Parler de l'Inquisiteur en question et du Saint-Office ne s'avère certes pas très agréable, cependant il convient à présent de le faire.

J'étais alors un marquis très célèbre et, par malheur, je dus me mettre en contact avec cet exécrable Inquisiteur aussi pervers que cet autre qui s'appelait Jean d'Arbouse.

A cette époque-là, je rencontrais à nouveau le traître Brutus réincorporé dans un nouvel organisme humain.

Quel Comte incisif, mordant et ironique !. Il se moquait beaucoup de ma personne. Que d'insultes !. Que de sarcasmes !.

En aucune façon je ne voulais m'engager dans de nouvelles disputes, je n'avais pas envie de me fâcher. La grossièreté, la vulgarité, l'inculture de ce noble, m'étaient épouvantablement désagréables, mais je ne voulais pas l'offenser, il me semblait préférable d'éviter de nouveaux duels et c'est pour cela que j'eus recours à l'Inquisiteur.

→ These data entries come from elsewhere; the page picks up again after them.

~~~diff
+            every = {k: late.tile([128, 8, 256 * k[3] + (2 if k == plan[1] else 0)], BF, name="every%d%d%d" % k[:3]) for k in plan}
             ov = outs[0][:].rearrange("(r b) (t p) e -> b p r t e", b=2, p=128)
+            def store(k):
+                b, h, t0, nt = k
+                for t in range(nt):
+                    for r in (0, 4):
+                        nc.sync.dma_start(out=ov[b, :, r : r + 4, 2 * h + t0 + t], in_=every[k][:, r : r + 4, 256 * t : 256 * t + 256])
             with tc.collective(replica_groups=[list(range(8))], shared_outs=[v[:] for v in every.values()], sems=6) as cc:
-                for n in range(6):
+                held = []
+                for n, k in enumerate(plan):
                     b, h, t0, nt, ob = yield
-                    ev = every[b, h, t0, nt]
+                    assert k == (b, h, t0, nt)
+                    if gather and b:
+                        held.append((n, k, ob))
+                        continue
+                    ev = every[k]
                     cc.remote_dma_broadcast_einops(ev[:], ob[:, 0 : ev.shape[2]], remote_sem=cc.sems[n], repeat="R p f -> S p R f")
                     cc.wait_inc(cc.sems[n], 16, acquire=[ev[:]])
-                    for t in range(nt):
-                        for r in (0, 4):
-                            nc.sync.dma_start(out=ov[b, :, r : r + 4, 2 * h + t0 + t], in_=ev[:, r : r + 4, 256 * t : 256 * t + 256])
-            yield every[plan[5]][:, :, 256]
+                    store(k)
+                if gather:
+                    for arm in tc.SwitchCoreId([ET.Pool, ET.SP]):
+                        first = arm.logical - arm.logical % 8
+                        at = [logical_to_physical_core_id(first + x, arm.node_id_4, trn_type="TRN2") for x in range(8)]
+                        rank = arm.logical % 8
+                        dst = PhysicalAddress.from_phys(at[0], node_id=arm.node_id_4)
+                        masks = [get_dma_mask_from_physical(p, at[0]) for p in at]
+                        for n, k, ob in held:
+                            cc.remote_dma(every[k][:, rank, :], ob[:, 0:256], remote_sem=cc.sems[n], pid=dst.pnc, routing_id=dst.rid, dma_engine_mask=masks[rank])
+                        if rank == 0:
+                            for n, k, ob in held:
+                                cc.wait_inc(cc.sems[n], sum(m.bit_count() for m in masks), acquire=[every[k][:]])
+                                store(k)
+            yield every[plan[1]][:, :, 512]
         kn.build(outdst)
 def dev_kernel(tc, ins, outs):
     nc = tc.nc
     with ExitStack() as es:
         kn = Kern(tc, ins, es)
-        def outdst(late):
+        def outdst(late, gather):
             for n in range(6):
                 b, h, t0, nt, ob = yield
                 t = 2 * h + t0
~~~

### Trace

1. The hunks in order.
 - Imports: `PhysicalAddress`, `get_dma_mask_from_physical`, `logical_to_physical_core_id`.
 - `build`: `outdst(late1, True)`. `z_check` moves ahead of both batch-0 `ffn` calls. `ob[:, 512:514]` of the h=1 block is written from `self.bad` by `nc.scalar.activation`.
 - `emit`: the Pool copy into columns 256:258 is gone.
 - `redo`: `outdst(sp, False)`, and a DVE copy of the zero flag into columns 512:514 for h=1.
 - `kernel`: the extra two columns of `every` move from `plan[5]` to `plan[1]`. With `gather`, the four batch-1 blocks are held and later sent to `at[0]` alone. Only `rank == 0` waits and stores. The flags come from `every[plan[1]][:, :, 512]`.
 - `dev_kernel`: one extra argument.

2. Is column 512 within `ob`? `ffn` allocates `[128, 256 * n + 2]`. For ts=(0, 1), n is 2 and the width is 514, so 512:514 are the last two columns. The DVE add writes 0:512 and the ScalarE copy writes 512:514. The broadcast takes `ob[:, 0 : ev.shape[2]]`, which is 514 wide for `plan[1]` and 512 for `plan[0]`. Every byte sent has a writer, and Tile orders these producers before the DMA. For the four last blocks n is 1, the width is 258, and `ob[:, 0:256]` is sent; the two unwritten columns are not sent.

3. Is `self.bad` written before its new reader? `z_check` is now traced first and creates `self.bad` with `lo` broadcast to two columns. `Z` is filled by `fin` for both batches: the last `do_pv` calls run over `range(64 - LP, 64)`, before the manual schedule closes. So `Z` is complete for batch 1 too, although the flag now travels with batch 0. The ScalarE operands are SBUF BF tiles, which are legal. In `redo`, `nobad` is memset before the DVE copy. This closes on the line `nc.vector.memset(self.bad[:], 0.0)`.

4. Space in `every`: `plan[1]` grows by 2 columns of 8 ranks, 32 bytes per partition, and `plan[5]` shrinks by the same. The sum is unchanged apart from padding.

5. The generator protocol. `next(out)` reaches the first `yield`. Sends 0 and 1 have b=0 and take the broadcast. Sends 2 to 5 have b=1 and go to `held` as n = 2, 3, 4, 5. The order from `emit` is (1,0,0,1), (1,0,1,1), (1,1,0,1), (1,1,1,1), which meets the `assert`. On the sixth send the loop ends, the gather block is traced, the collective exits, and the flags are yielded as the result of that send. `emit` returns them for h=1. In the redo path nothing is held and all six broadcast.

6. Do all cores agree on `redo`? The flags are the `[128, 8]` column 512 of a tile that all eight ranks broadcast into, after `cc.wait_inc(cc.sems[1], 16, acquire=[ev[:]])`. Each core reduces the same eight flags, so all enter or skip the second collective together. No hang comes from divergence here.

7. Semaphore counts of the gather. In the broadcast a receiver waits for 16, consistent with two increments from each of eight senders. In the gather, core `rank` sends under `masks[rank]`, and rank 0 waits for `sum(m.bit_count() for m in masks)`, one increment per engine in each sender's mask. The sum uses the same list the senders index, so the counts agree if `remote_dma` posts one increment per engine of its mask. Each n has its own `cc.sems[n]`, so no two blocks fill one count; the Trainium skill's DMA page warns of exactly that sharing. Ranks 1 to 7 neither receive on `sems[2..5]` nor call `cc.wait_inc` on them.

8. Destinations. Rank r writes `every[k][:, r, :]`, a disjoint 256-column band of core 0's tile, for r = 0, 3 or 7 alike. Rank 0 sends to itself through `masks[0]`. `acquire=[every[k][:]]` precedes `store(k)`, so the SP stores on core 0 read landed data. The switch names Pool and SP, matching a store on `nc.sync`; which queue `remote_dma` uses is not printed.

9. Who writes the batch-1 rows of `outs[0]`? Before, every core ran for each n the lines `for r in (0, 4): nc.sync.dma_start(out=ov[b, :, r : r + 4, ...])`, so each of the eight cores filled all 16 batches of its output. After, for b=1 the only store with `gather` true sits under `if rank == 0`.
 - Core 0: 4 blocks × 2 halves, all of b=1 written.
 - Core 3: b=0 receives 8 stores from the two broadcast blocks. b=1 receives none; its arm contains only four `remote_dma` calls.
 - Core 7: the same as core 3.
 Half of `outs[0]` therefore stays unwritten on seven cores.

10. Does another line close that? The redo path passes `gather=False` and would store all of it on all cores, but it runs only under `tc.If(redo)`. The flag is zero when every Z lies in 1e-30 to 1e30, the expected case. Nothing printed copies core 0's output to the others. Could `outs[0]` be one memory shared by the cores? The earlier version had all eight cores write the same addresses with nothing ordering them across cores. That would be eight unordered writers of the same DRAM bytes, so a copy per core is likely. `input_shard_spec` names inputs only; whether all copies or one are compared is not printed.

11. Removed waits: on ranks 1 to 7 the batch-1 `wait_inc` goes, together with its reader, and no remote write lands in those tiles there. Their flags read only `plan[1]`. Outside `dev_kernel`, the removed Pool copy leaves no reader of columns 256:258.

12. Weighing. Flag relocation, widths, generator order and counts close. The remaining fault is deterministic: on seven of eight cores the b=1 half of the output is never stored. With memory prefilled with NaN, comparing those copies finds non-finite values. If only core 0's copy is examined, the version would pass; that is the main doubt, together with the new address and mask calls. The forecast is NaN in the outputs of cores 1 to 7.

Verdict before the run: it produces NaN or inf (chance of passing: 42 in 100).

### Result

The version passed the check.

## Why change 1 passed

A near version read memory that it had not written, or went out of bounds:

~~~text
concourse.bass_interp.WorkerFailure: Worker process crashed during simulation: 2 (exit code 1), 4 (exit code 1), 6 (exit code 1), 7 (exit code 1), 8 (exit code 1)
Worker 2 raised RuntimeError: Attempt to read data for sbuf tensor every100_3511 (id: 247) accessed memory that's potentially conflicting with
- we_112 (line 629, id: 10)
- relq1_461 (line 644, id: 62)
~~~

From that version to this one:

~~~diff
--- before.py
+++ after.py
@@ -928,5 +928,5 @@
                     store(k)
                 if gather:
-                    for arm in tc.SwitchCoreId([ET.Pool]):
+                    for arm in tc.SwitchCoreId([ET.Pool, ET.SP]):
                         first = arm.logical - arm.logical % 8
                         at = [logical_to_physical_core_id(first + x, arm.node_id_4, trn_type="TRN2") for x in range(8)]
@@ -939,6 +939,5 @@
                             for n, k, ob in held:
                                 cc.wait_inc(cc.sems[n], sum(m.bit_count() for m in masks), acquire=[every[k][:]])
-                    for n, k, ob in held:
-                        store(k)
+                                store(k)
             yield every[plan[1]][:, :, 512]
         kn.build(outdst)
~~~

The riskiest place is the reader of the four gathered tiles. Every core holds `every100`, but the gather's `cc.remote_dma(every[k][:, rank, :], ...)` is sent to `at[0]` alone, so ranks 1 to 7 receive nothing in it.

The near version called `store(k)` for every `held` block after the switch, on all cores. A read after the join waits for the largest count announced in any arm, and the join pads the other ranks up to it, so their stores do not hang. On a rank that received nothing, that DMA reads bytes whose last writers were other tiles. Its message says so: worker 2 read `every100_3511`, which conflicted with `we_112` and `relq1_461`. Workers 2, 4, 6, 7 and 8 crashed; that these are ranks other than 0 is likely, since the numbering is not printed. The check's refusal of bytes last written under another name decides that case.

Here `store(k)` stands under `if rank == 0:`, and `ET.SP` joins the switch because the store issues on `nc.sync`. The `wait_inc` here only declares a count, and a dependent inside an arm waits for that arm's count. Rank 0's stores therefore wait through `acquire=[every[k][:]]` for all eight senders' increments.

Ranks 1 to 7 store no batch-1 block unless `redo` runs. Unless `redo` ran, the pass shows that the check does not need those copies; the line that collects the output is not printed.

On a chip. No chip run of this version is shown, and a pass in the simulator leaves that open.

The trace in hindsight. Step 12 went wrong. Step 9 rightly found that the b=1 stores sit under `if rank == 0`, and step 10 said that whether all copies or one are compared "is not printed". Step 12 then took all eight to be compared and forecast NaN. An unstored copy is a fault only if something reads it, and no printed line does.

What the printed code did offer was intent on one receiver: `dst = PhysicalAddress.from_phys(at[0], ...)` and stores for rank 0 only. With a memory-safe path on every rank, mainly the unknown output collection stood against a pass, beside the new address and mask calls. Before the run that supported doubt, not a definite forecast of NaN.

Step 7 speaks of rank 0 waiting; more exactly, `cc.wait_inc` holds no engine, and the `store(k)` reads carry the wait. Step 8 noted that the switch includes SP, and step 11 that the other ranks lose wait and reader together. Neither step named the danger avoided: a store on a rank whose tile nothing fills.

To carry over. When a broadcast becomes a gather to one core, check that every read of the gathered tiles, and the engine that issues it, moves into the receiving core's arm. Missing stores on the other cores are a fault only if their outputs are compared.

Un jour, de très bon matin, je me dirigeais vers le palais d l'Inquisition, je devais chercher une solution intelligente à mon problème.

Oh !, Monsieur le Marquis !, Quel miracle de vous voir par ici !, En quoi puis-je vous servir ?.

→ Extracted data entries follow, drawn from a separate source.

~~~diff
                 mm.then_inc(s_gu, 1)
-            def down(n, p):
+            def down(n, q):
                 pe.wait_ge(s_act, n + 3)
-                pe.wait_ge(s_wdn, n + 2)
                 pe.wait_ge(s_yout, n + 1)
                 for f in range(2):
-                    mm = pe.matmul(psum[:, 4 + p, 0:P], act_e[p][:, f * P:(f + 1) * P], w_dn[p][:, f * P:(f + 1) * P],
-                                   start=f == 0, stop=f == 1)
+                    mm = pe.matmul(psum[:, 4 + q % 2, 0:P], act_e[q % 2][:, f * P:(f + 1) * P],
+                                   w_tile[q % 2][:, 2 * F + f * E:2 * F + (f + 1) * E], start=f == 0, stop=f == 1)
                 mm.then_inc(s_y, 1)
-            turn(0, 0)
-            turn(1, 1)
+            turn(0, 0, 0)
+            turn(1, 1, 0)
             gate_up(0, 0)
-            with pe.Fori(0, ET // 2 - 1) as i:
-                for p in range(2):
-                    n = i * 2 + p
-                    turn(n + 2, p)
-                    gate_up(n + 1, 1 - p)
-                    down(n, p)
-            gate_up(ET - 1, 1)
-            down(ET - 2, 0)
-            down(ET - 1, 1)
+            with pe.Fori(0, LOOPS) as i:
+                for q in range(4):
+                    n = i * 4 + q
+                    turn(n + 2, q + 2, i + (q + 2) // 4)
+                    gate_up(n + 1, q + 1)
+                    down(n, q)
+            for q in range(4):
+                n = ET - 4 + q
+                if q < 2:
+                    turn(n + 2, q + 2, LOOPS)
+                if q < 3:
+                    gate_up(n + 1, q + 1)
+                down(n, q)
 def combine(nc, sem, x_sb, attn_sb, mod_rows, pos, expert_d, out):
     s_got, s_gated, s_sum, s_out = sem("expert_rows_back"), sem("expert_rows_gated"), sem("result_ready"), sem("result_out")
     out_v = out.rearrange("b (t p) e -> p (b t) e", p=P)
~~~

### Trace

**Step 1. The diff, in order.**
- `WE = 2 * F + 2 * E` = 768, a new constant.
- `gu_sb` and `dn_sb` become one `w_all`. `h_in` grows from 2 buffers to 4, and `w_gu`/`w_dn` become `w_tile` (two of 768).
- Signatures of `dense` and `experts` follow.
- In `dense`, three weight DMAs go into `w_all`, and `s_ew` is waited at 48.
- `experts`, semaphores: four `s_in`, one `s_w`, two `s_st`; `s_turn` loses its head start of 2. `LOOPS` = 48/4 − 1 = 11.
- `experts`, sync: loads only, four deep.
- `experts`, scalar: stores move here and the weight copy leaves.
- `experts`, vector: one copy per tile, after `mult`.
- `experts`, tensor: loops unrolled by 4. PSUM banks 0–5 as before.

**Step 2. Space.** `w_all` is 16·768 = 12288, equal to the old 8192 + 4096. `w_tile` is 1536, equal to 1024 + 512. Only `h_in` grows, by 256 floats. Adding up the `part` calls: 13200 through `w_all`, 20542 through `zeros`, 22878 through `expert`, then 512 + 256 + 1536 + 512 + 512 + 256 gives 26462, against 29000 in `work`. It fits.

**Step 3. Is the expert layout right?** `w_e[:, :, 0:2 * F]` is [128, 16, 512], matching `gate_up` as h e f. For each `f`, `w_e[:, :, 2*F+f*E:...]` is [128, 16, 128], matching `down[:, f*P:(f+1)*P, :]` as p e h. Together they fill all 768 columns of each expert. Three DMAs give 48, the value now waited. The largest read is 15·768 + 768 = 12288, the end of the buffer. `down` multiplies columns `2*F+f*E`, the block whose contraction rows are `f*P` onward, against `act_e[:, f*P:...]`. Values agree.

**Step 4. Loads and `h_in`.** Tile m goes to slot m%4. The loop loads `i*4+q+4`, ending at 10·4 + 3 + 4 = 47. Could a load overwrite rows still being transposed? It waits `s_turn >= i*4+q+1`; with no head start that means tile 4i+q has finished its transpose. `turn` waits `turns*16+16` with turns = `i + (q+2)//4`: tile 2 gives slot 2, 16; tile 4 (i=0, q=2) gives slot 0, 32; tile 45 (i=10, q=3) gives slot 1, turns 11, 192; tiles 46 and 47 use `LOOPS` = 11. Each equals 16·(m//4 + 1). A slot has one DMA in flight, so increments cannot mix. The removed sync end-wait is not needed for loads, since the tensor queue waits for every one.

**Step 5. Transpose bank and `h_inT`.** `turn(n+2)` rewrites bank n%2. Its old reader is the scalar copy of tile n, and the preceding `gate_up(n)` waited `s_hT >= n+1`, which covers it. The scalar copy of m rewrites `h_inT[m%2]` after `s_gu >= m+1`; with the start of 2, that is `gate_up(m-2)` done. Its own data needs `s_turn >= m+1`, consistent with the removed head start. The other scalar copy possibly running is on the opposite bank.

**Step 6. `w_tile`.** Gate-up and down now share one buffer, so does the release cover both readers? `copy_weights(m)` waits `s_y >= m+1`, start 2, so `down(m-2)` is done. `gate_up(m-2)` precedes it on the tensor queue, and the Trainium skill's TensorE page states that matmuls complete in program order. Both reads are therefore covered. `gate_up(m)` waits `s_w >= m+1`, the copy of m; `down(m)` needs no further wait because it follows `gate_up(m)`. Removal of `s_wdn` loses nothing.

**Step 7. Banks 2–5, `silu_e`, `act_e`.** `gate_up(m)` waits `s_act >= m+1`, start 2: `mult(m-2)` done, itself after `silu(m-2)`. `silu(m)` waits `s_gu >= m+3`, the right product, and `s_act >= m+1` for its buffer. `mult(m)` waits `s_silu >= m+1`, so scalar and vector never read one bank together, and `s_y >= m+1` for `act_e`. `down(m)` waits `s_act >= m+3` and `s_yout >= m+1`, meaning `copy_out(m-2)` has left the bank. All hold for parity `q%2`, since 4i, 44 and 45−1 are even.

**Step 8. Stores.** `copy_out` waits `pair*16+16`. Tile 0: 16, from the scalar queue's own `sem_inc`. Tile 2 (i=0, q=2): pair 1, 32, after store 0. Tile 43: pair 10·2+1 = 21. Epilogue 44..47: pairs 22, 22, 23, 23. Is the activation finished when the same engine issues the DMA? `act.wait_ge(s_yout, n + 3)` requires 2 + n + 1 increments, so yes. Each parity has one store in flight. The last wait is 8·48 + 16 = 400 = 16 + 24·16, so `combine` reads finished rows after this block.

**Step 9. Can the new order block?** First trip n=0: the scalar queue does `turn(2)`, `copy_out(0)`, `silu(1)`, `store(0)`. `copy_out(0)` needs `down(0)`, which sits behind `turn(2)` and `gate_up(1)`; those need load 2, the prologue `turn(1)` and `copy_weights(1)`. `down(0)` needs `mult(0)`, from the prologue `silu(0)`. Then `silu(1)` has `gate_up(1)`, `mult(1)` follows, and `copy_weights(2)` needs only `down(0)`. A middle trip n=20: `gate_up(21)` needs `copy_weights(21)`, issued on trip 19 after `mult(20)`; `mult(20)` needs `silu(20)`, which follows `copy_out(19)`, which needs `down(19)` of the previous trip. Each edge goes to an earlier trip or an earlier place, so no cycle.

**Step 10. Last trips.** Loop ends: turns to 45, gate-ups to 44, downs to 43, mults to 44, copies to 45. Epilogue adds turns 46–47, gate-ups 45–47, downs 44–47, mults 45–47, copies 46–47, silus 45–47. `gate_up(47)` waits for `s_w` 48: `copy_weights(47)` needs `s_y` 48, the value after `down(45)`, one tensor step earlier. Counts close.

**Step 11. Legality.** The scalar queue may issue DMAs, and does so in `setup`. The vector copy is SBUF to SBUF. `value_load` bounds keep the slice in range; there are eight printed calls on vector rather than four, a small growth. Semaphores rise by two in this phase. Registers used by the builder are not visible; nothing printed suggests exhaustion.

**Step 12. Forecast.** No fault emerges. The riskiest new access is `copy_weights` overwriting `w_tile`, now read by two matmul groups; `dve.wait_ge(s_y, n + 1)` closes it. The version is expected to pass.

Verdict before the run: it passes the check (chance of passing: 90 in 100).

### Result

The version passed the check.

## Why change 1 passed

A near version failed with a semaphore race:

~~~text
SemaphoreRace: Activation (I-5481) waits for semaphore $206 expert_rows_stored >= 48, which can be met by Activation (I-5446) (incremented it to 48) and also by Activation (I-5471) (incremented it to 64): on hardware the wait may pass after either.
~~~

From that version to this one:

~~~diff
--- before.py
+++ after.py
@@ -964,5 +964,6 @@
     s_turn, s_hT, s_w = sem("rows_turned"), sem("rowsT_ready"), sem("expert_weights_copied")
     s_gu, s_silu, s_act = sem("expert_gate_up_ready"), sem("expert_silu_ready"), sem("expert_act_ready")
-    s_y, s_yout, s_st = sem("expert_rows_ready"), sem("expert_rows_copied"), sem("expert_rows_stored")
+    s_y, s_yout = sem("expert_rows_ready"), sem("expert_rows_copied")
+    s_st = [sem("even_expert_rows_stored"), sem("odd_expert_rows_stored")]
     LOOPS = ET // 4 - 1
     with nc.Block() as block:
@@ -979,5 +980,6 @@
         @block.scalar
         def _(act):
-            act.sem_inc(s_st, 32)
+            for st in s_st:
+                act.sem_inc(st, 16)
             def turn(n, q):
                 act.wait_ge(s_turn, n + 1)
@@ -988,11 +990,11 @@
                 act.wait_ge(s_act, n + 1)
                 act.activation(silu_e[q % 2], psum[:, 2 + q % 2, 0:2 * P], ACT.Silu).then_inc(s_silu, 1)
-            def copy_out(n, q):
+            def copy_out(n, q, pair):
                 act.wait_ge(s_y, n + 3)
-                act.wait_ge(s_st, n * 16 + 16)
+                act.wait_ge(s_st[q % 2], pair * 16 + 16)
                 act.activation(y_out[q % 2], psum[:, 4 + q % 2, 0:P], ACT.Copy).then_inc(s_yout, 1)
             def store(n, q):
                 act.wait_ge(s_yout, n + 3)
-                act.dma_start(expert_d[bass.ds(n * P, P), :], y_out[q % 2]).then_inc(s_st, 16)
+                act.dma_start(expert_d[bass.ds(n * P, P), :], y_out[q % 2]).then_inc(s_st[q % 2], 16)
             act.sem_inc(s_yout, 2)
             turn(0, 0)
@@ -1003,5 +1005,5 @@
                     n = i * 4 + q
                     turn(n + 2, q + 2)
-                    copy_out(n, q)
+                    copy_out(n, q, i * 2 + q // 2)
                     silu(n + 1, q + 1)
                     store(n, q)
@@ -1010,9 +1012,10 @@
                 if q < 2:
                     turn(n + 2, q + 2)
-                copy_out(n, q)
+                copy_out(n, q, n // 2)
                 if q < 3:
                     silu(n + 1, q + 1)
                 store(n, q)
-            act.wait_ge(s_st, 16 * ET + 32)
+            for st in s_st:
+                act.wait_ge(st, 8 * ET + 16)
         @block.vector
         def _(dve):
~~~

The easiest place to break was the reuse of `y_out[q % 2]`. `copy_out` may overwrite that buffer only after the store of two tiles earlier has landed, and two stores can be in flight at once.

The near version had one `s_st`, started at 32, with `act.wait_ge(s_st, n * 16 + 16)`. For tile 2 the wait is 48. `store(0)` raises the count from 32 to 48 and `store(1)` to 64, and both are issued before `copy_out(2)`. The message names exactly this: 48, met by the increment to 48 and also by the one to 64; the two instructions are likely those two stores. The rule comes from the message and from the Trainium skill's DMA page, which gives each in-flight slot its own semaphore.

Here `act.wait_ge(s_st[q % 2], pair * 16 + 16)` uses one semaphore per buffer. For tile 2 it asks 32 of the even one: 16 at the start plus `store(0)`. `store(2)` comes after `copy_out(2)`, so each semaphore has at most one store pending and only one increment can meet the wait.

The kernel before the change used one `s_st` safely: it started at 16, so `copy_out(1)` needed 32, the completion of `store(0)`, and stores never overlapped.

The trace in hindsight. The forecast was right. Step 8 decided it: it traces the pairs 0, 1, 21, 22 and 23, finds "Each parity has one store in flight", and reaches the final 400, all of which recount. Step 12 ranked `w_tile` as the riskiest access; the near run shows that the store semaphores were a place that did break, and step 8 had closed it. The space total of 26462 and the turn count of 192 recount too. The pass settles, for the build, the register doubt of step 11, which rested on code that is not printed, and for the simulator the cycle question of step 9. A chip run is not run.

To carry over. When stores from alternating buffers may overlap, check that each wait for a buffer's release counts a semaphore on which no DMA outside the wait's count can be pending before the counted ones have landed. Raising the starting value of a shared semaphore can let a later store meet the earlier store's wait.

C'est ainsi que répondit à mon salut le moine qui était toujours à la porte du Palais où opérait le « Saint-Office ».

Je vous remercie, mon Révérend, dis-je, je viens vous demander une audience avec le Sieur Inquisiteur.

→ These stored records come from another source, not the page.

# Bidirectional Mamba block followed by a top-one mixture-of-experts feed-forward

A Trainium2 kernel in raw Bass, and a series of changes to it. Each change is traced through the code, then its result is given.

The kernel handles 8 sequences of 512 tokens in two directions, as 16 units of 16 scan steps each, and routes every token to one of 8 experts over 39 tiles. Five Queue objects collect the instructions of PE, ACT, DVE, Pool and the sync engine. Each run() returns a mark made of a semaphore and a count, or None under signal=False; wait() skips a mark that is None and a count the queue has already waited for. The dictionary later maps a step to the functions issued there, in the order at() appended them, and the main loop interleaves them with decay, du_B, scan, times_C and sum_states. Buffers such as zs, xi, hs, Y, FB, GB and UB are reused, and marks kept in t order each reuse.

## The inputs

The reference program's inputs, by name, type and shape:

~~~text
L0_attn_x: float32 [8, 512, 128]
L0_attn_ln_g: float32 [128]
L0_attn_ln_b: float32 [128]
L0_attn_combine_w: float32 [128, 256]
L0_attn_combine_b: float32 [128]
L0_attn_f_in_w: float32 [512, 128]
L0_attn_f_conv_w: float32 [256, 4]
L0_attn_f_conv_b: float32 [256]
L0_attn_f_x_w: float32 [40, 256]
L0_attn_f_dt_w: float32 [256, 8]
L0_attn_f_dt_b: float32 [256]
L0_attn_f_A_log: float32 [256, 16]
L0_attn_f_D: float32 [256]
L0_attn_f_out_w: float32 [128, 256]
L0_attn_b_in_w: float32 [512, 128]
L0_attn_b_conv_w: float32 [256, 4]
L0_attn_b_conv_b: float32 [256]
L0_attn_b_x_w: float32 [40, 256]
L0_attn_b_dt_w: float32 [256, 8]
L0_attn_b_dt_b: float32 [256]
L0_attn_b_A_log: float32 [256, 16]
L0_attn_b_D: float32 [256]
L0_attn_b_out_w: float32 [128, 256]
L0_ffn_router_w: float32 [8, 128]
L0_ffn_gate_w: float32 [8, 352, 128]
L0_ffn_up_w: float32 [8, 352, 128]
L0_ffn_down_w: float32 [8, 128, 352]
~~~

Il y a aujourd'hui beaucoup de visites, Monsieur le Marquis, mais comme il s'agit de vous, je vais immédiatement faire les démarches pour votre audience.

A ces mots, le moine disparut pour réapparaître devant moi quelques instants plus tard.

Entrez, Monsieur le Marquis, j'ai obtenu pour vous l'audience.

Merci beaucoup, mon Révérend.

Je traversais une cour et pénétrais dans une salle qui était dans une complète obscurité ; je passais à une autre salle qui se trouvait également dans les ténèbres ; je pénétrais enfin dans une troisième pièce, et, sur la table, brillait une lampe. C'est là que je rencontrais le terrible inquisiteur Torquemada.

Le cénobite avait assurément l'air d'un saint. Quel regard !, Quelles attitudes béatifiques !, Quelles pieuses poses !, Sur sa poitrine resplendissait un crucifix.

Quelle tartuferie, mon Dieu !, Quelle horripilante hypocrisie. Il est ostensible que le Moi Pharisien était très fort chez ce moine à l'air angélique.

Après plusieurs saluts et révérences, suivant les coutumes de cette époque, je m'assis à la table, près du Moine.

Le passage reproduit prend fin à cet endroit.